我和夙夙肩并着肩,侧目就能看到她吹弹可破的脸蛋,以及粉嫩嫩的耳垂。
夙夙小时候也很漂亮。
从三岁开始,就是个美人坯子,女大十八变,越变越好看。不像我,小时候虎头虎脑很可爱,越长越矬。
夙夙说:“看,这张是我六岁时候的照片,刚上学,葫芦娃发型,是不是丑爆了?”
夙夙说:“看这张看这张,我九岁时候照的,哭的让人心疼吧。我自己太调皮,从花坛上摔下来,肩膀上蹭破一点,都留疤了,现在还有呢。不信你看看……”
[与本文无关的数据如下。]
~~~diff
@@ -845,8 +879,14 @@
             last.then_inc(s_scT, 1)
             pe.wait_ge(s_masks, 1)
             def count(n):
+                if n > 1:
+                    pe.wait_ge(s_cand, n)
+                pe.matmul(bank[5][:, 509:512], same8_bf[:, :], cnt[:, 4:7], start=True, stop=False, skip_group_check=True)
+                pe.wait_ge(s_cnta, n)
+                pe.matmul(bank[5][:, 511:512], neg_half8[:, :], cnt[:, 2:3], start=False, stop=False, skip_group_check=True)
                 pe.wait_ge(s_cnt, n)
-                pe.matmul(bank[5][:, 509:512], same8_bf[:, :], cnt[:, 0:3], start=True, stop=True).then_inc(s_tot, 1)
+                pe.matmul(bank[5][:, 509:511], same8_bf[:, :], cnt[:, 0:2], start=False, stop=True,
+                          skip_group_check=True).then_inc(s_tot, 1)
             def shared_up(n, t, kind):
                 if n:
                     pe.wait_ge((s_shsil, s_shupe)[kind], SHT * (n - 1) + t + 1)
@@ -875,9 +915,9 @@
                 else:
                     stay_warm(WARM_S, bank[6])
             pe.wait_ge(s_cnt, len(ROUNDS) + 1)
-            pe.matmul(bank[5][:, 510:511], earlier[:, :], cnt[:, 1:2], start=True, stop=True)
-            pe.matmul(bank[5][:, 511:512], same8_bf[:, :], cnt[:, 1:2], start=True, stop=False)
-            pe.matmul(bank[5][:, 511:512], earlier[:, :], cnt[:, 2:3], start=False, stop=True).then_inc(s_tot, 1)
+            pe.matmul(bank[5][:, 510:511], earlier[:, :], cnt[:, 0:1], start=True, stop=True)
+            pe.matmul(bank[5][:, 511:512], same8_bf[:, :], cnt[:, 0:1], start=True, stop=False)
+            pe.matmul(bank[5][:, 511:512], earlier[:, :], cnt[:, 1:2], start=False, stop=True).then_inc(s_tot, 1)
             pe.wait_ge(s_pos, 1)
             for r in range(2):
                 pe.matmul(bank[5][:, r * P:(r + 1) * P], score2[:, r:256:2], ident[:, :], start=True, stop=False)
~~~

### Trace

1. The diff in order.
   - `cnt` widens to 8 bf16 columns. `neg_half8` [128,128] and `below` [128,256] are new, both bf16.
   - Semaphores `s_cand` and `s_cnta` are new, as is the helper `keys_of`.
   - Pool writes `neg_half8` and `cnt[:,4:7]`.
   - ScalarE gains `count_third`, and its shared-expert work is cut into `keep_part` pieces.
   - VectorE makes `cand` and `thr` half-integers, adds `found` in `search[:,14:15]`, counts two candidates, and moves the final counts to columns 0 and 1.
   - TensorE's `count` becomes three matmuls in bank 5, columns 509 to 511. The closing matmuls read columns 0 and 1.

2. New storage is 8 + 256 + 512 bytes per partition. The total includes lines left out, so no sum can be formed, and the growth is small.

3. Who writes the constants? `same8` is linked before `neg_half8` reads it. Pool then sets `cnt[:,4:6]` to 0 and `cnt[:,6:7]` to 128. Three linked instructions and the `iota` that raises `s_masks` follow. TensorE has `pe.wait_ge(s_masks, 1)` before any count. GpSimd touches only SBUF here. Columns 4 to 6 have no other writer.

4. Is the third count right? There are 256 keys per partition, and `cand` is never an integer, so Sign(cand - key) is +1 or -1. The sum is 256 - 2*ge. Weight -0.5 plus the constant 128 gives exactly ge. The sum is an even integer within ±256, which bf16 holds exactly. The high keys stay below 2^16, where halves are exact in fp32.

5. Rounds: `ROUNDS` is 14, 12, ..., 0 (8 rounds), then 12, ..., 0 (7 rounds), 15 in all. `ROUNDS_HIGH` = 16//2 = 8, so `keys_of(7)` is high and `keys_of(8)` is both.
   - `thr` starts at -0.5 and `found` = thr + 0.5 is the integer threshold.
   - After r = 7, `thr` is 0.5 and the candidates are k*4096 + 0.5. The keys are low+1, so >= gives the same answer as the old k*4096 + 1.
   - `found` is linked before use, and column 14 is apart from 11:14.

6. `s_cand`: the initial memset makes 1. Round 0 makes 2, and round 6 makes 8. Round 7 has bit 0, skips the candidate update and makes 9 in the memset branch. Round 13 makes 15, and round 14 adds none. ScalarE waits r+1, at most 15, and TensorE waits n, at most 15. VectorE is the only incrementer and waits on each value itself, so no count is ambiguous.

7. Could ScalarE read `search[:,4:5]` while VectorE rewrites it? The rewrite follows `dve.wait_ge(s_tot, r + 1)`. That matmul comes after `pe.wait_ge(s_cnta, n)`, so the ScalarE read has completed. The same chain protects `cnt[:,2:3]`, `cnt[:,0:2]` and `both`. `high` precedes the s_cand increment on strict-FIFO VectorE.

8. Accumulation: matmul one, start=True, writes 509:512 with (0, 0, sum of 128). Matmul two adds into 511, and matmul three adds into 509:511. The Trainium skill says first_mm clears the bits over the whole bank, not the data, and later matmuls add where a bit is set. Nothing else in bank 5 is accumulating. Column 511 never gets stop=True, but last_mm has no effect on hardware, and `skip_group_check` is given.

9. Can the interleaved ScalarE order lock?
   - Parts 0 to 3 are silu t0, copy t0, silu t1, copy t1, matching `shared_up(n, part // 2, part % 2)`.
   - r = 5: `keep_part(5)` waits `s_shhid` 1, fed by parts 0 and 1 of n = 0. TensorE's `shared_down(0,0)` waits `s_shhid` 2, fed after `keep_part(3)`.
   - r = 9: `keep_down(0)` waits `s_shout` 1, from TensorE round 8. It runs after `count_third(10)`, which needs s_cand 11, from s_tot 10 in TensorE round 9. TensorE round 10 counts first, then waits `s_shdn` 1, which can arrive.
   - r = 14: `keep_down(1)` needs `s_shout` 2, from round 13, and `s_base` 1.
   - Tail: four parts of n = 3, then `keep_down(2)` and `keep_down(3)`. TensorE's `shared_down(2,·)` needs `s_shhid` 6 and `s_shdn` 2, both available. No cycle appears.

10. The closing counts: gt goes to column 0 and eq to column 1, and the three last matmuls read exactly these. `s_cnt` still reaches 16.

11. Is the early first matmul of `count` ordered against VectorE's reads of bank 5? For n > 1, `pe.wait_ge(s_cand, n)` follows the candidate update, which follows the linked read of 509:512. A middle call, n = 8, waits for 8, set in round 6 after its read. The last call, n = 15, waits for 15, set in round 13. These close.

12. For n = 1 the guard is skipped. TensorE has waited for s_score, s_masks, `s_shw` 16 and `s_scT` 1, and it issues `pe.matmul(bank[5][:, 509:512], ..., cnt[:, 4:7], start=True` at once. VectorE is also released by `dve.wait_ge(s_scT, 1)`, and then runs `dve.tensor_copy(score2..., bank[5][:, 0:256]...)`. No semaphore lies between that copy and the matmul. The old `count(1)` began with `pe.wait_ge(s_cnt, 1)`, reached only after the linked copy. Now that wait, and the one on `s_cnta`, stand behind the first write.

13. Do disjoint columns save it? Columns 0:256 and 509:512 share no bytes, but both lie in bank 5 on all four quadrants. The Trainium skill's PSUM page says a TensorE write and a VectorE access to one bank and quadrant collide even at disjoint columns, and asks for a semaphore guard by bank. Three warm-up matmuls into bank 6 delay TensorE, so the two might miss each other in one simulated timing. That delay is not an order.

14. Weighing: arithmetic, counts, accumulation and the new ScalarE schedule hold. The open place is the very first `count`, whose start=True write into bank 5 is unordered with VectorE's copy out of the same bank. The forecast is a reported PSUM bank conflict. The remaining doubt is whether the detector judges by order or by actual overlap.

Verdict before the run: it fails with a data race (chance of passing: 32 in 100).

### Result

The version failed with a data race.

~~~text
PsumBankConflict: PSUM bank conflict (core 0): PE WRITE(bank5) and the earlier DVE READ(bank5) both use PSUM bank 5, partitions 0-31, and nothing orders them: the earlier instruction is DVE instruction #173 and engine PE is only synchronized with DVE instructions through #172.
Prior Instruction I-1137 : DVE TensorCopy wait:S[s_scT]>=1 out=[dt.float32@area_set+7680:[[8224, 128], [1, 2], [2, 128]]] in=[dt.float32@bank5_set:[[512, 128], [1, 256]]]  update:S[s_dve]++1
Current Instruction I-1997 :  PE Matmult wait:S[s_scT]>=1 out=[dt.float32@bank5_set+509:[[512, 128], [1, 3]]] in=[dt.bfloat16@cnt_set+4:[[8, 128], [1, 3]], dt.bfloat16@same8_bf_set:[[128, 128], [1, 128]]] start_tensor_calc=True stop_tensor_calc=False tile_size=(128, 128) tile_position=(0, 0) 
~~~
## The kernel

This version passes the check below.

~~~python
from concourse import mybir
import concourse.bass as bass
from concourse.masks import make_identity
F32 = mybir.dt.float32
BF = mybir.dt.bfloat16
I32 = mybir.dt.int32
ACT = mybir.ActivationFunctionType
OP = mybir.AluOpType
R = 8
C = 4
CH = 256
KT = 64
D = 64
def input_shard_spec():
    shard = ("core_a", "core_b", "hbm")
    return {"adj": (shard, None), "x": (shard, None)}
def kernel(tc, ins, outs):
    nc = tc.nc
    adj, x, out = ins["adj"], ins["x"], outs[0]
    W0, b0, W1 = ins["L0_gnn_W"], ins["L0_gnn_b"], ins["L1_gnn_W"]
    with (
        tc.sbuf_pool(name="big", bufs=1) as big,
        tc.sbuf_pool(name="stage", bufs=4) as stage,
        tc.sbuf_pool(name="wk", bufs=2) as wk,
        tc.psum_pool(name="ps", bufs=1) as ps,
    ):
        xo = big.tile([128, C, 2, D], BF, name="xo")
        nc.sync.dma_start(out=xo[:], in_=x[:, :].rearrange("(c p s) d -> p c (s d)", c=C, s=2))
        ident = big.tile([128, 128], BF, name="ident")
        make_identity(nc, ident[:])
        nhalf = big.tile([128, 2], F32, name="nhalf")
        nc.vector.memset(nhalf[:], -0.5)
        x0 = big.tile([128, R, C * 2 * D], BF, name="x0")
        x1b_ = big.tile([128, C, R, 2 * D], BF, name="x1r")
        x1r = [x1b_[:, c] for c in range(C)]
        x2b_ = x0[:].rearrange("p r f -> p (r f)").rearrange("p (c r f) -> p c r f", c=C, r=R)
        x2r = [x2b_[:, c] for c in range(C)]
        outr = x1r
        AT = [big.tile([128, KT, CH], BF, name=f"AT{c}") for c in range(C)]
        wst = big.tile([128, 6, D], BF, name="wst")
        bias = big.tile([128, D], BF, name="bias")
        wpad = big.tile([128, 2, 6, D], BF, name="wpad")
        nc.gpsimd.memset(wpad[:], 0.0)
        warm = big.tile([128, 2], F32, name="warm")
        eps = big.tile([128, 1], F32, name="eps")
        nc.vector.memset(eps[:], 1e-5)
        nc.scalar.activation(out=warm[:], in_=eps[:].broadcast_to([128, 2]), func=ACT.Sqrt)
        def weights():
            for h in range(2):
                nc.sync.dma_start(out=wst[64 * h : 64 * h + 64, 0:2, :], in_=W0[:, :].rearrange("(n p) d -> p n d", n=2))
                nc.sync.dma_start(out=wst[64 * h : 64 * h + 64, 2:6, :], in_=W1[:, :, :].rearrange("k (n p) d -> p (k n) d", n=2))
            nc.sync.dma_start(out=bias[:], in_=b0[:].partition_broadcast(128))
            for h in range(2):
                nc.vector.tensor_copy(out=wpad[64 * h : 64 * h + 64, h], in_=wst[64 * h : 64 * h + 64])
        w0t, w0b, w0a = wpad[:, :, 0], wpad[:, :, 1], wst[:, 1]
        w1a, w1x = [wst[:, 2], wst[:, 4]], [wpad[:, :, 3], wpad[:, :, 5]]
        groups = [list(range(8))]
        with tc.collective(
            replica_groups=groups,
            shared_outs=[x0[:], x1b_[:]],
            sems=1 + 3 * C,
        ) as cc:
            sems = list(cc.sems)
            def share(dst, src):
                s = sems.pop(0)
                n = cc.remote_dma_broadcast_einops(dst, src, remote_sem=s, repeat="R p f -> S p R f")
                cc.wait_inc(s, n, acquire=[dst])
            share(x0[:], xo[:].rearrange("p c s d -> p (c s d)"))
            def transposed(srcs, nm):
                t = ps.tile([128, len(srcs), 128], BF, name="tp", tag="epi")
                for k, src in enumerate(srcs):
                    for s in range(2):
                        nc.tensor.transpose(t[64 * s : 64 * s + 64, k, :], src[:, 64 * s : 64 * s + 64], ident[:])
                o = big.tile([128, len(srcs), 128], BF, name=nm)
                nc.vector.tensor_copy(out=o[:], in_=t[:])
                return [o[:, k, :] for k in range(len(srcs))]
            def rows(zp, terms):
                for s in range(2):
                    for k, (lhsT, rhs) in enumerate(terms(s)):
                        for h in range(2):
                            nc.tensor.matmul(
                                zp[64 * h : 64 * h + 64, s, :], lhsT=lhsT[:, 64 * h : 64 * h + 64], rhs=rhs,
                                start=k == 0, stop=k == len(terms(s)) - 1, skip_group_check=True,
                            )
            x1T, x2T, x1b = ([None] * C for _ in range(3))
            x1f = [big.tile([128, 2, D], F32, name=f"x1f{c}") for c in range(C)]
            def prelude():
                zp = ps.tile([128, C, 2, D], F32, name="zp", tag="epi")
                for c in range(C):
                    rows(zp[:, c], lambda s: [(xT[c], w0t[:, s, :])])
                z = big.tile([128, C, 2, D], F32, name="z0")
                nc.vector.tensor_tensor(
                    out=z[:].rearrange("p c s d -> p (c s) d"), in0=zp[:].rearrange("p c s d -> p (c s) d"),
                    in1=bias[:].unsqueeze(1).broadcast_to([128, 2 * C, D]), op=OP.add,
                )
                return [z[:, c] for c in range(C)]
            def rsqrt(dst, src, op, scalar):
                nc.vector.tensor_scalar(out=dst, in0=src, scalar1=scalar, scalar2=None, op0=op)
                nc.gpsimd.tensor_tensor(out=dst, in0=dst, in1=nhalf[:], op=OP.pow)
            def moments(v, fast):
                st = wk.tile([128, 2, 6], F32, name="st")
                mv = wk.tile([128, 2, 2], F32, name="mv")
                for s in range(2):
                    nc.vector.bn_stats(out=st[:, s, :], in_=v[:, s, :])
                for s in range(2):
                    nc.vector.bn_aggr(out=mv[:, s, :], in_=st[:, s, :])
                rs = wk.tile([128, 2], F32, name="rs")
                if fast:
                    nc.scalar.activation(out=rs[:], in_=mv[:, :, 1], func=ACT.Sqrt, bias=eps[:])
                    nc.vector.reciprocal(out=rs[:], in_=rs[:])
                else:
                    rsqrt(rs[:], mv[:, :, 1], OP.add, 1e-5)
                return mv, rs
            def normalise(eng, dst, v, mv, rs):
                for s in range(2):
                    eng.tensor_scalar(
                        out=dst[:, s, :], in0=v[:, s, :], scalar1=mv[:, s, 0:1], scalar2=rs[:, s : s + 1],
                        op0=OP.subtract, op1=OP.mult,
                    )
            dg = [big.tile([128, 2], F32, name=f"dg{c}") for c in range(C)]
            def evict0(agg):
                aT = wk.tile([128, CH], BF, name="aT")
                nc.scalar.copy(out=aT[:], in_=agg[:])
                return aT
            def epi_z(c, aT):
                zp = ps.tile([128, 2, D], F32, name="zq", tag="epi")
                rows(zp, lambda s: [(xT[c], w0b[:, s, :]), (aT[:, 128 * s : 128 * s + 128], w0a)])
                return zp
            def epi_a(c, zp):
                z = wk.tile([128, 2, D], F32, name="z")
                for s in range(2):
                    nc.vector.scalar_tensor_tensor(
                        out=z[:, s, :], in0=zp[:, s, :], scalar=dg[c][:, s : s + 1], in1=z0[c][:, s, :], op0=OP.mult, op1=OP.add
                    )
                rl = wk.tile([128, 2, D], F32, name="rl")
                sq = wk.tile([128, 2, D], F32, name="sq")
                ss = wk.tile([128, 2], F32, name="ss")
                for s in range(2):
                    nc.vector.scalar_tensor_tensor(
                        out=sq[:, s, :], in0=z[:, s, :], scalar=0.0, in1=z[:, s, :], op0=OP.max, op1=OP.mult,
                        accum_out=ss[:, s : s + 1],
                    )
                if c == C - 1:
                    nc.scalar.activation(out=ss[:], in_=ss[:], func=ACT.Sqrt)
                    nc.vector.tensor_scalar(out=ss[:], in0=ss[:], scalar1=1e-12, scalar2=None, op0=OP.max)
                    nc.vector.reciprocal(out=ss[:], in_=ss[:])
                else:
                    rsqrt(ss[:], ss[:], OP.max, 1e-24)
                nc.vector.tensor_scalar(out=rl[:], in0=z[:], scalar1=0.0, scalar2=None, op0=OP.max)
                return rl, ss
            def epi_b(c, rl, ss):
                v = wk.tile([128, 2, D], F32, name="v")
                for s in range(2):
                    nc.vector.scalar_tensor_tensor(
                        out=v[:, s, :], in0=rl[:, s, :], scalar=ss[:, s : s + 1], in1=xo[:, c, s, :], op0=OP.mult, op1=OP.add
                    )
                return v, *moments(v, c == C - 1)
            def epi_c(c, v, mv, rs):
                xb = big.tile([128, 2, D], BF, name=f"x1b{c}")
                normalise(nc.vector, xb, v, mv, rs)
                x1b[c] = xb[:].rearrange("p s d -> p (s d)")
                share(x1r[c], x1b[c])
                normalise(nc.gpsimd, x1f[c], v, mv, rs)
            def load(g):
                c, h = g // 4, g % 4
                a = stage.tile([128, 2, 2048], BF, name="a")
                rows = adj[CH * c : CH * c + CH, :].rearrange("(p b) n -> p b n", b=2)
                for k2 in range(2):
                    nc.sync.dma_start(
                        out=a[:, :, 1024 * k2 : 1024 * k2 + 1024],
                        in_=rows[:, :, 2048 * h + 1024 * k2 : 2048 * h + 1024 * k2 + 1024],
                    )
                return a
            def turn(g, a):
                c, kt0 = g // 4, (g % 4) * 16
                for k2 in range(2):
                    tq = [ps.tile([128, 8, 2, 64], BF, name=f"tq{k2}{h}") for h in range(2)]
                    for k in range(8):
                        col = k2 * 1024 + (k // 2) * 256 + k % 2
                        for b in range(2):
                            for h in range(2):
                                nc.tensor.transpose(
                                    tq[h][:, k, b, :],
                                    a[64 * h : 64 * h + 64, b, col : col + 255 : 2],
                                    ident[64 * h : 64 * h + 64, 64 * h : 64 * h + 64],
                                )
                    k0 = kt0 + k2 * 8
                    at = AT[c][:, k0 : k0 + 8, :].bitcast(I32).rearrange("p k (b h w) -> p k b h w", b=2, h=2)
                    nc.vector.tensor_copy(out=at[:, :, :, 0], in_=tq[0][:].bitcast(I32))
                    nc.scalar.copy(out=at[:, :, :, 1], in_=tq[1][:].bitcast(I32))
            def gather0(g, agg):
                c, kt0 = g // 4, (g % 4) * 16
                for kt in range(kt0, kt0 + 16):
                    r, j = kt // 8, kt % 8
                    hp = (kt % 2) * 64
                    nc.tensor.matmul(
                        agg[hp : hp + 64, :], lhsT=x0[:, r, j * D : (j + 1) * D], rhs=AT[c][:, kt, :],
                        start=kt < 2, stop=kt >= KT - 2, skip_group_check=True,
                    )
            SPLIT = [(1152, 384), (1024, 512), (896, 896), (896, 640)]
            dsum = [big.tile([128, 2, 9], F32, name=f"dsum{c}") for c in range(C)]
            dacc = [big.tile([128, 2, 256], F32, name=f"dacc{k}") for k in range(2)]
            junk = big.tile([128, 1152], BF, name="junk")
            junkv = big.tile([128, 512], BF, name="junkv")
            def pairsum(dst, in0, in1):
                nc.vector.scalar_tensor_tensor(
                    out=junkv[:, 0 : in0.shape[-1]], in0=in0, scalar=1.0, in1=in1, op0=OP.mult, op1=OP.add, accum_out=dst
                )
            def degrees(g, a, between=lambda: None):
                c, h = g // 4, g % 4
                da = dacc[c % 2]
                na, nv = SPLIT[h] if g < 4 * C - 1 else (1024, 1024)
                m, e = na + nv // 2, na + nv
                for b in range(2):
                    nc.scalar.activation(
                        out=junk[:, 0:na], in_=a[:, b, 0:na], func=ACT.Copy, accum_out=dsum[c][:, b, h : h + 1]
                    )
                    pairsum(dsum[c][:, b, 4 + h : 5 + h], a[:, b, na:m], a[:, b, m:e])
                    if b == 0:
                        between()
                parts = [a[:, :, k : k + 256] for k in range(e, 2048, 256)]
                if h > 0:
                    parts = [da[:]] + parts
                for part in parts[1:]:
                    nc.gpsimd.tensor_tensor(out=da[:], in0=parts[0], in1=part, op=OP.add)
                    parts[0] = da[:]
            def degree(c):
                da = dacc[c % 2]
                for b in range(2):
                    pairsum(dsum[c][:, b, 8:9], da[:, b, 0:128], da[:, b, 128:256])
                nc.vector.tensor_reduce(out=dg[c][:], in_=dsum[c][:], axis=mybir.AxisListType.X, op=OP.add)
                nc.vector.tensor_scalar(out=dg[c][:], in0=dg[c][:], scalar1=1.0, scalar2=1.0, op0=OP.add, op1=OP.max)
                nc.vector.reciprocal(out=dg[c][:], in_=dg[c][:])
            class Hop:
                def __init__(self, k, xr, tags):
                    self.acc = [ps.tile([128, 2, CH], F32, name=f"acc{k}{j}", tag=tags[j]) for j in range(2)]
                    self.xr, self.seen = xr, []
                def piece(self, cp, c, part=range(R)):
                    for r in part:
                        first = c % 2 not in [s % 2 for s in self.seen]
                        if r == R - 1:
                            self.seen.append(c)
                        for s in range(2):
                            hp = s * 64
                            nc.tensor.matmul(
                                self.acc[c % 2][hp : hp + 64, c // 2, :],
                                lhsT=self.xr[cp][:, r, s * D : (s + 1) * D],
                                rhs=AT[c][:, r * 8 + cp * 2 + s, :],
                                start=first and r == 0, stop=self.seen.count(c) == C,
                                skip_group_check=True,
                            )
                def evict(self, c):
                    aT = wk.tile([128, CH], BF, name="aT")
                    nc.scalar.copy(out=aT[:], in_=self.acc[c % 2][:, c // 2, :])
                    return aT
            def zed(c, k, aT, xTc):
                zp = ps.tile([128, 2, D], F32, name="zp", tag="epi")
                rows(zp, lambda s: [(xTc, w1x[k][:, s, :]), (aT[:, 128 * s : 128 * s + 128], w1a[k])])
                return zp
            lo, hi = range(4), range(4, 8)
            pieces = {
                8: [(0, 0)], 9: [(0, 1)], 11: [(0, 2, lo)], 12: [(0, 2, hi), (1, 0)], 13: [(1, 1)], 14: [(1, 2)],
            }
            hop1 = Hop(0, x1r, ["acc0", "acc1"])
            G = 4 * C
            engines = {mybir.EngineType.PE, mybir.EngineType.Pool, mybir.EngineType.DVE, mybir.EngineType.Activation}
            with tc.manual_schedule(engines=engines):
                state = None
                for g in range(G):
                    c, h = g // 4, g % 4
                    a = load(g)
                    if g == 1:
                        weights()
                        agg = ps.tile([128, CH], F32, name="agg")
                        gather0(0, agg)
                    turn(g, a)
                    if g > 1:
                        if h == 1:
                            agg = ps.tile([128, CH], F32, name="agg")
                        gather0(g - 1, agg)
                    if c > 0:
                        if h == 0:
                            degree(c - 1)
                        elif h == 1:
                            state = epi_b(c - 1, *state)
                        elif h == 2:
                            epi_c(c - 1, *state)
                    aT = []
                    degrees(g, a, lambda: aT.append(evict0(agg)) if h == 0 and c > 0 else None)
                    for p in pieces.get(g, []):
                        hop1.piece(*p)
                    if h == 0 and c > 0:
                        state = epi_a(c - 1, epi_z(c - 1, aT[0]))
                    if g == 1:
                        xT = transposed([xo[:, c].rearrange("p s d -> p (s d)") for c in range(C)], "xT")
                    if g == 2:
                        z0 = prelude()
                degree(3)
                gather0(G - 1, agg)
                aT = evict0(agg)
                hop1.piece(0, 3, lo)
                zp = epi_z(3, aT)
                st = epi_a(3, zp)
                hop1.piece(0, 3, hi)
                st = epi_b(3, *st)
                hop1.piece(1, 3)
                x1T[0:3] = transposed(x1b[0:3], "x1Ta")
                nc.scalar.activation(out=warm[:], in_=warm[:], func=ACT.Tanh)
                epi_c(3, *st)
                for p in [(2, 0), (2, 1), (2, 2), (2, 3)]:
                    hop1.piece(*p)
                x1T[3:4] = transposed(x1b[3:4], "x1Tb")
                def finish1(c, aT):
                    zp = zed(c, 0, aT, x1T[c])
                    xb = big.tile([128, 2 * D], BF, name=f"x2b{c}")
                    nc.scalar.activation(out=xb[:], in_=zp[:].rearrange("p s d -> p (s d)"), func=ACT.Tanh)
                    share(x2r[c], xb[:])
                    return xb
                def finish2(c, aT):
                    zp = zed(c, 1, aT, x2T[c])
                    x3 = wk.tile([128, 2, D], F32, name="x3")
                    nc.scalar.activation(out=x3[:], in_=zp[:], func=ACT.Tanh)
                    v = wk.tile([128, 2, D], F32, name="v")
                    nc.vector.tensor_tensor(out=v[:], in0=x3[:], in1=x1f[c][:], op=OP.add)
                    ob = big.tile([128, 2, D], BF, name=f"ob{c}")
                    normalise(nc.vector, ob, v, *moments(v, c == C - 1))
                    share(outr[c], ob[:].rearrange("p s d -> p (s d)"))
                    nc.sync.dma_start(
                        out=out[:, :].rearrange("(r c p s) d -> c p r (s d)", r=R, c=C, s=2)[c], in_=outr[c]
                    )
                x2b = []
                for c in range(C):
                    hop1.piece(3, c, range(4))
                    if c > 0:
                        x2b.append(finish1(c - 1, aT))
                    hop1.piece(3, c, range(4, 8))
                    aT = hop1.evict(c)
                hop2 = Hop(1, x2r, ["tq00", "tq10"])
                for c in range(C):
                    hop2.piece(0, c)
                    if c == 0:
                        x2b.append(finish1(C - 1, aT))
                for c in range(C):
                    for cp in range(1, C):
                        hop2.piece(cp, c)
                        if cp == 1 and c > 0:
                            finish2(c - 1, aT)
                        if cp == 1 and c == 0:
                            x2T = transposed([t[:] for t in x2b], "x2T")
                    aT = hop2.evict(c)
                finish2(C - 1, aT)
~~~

她说着,竟然真的裙子领口往下拉了拉,露出右边的肩膀。
哪里有什么疤,锁骨肩膀圆润光滑,肌肤白皙,晶莹剔透。只不过是有一块指甲大小的部分,颜色稍微有些粉红。
此时此刻,我压根就没心思去看疤痕。
从我的位置看,恰恰好能看到夙夙衣领拉下之后,胸前白花花的一片。两团嫩肉若隐若现,深深的沟壑让人口干舌燥……
长见识了!
长见识了!
我看过夙夙的胸。前天晚上在宾馆,她被流氓下药,浑身燥热,主动把衣服脱了下来。连文胸都没放过。
非礼勿视。
我当时只瞥一眼,就连忙移开了视线。
但是现在,我胆子很大。
或许和夙夙的关系已经基本上确定了下来。或许是夙夙主动在挑逗我,虽然是无心的。我直勾勾的盯着她胸前的风景,多么希望时间在这一刻停留下来。
时间好像真的停留了下来。
我看了足足有一分钟,夙夙都没吭声。
我望向她,发现这小妞俏脸通红,咬着嘴唇,正瞅着我。
四目相对,她问:“哼,好看么?”
我以为她生气了,连忙道歉。
夙夙却凑过来,飞快的在我脸颊上亲了一口,然后捂着脸趴在床上。
我石化了!
石化的同时,我也石更了!
我特么还是个处男,高中时候与同桌小黑贫起来,那是敢叫嚣说把英语老师曰到怀疑人生的货色。
我真心经不起这种挑逗。
我有底线,我不愿意去玩弄感情,不愿意糟蹋不爱我的姑娘。
可现在,我发了誓要与身边的姑娘白首相随。而身边的姑娘,也对我芳心相许。我们郎情妾意,一切都是水到渠成,自然而然。
我可以做点“过分”的事情了。
或许换安雄来,早就把裤子脱了。
而我,只敢胆战心惊,一寸一寸,一点一点,搂住了她的腰。